---- EXERCISE DATA
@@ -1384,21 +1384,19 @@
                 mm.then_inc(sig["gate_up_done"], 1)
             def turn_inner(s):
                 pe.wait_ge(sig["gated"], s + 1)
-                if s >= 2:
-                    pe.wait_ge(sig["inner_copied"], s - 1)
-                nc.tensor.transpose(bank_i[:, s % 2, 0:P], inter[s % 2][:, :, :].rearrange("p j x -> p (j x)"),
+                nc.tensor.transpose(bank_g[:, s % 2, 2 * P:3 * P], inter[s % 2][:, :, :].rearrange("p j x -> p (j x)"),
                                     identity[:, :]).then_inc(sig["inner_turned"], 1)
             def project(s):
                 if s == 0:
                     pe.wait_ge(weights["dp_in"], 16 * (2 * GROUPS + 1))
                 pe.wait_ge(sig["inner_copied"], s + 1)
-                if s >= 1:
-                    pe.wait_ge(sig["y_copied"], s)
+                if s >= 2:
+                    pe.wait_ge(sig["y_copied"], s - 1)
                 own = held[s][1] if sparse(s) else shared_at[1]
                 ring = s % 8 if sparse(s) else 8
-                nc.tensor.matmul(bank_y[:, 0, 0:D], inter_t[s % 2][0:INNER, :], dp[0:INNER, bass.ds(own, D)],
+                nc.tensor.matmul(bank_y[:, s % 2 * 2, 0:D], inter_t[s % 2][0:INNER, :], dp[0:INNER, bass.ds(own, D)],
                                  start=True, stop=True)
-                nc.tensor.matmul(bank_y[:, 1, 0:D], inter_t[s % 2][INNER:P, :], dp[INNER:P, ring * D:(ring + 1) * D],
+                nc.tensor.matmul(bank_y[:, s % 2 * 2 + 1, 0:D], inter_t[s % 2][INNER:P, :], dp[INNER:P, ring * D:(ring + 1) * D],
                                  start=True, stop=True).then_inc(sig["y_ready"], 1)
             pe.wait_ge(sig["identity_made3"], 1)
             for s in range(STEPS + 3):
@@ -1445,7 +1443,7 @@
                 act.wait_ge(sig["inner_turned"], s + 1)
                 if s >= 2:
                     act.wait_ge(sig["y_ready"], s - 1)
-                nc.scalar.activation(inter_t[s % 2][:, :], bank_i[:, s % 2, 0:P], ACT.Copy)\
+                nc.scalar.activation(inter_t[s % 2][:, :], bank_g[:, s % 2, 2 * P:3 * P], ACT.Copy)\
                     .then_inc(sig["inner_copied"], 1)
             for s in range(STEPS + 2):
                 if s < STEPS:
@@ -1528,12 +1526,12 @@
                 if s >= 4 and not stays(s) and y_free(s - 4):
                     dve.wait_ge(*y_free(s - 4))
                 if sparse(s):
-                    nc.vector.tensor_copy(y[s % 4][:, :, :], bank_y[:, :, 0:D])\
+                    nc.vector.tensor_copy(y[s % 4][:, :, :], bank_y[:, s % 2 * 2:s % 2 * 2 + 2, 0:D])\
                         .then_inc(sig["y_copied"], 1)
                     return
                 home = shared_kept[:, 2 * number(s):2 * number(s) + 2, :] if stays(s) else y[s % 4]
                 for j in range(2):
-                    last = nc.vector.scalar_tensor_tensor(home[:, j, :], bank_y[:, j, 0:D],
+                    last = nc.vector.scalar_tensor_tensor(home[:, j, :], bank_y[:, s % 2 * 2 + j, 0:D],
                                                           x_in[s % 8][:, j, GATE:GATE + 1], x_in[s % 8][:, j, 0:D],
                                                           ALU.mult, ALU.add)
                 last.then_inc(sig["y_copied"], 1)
--------
» PROBLEM REQUIREMENTS:
Here the output must be the lines above from the line with "2, 0:D], inter_t[s" to the line with "nc.tensor.matmul(bank_y[:, 1, 0:D], inter_t[s", both included, duplicated word for word and nothing else.

» YOUR SOLUTION:
+                nc.tensor.matmul(bank_y[:, s % 2 * 2, 0:D], inter_t[s % 2][0:INNER, :], dp[0:INNER, bass.ds(own, D)],
                                  start=True, stop=True)
-                nc.tensor.matmul(bank_y[:, 1, 0:D], inter_t[s % 2][INNER:P, :], dp[INNER:P, ring * D:(ring + 1) * D],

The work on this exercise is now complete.